| AIM OF THE EXERCISE |
The records follow. Count the lines holding "runs" and give only the number.

** Opening INFORMATION SHOWN block **

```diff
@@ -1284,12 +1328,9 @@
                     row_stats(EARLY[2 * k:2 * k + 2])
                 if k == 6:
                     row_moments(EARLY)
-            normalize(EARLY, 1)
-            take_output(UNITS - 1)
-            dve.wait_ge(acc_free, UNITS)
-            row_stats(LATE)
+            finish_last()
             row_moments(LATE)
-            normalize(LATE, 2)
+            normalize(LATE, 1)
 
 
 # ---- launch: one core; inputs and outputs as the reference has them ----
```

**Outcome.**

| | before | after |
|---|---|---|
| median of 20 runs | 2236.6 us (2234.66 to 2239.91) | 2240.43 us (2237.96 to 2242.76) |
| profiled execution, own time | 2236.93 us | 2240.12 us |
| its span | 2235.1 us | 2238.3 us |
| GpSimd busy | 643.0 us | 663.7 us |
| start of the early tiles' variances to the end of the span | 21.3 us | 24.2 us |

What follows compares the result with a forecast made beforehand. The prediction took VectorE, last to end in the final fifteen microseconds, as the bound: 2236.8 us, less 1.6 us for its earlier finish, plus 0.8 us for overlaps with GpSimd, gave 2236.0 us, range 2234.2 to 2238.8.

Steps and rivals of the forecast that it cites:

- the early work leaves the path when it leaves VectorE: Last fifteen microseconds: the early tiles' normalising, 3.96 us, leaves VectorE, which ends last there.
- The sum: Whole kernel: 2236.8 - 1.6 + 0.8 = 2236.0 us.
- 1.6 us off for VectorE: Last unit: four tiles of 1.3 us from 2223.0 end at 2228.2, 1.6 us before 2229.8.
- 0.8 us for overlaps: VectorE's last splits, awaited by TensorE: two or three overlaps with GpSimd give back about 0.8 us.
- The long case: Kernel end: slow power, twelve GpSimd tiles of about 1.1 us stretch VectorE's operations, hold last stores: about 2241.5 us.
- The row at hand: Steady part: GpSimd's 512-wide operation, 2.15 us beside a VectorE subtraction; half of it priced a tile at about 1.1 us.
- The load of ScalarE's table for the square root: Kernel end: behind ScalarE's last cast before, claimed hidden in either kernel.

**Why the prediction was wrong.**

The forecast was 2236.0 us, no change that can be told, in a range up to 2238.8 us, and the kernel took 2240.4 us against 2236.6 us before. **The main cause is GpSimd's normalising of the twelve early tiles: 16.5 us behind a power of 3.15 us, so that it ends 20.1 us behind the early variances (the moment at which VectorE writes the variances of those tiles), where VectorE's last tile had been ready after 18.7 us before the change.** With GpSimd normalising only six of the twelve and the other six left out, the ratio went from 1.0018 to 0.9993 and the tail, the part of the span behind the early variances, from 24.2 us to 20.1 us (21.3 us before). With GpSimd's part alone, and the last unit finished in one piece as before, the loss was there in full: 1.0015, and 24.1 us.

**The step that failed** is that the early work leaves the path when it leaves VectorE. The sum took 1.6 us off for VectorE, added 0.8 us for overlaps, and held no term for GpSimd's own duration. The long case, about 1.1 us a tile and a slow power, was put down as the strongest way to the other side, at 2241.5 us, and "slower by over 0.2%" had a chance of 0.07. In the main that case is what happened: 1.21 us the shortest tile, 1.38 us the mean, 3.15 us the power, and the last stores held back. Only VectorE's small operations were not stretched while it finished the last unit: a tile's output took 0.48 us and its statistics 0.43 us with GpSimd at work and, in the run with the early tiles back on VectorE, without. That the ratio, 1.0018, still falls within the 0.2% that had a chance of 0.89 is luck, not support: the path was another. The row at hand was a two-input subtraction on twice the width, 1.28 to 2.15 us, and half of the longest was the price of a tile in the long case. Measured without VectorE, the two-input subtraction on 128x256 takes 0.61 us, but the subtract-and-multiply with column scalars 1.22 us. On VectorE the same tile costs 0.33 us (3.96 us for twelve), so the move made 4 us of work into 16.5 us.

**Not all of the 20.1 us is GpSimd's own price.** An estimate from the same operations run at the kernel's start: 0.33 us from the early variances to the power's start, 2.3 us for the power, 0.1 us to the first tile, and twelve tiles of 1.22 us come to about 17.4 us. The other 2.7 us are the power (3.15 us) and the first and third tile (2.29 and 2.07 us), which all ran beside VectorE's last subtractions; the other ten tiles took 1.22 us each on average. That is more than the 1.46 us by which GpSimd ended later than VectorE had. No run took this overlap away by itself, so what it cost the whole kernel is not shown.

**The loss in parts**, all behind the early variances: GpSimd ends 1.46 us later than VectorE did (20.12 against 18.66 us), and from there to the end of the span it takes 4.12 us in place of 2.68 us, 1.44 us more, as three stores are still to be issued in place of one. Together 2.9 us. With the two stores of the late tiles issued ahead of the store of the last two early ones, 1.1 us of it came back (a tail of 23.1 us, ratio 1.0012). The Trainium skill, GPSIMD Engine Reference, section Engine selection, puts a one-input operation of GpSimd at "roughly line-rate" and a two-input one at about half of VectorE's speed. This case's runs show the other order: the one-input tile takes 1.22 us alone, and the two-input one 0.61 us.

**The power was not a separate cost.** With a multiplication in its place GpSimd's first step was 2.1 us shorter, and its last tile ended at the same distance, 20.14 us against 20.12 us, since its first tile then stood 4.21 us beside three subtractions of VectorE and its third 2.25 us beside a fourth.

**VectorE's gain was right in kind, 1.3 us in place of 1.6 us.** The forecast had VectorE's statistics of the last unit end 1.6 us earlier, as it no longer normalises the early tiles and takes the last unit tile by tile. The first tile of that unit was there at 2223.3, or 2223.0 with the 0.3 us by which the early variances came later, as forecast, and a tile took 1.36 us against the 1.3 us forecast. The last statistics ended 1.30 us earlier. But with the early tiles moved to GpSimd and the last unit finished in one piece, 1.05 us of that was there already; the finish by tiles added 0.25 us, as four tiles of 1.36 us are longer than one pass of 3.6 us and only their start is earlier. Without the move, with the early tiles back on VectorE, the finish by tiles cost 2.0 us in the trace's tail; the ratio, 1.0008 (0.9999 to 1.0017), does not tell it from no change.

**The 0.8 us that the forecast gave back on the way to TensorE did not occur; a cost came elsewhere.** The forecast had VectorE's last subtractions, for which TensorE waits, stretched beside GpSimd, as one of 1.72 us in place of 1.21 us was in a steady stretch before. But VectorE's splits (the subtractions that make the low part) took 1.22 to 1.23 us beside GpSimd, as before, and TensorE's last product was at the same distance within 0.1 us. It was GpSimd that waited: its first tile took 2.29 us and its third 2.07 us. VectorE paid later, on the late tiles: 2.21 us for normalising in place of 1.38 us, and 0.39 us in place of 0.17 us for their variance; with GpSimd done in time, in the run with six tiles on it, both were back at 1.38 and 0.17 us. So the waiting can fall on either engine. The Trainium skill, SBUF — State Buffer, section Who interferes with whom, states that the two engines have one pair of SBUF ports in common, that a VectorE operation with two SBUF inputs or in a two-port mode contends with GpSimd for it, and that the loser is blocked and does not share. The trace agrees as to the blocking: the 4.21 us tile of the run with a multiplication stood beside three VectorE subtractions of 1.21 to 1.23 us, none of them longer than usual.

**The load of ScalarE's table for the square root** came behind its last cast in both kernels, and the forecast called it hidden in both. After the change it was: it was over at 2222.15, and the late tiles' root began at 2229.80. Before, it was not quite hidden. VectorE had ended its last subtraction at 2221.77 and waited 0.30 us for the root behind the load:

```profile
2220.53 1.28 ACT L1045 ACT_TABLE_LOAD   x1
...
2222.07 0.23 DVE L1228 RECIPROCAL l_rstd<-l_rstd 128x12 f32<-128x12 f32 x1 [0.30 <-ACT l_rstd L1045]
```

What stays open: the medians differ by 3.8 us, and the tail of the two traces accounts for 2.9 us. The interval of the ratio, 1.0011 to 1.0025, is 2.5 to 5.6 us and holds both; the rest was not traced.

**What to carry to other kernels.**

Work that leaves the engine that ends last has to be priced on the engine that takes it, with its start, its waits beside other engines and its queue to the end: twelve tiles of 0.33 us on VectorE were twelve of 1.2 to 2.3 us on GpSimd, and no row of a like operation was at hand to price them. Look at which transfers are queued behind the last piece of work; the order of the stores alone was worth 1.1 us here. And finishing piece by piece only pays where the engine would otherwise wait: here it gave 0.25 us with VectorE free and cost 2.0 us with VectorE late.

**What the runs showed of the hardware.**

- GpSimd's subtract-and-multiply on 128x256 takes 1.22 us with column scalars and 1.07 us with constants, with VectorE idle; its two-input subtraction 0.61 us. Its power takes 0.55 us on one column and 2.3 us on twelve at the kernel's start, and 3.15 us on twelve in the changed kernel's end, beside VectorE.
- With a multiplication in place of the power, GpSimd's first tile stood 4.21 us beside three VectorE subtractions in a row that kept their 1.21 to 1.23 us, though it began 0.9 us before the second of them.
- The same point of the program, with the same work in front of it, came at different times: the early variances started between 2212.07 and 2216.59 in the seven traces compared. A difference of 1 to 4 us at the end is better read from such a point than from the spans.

** Closing INFORMATION SHOWN block **

| WRITTEN RESPONSE |
3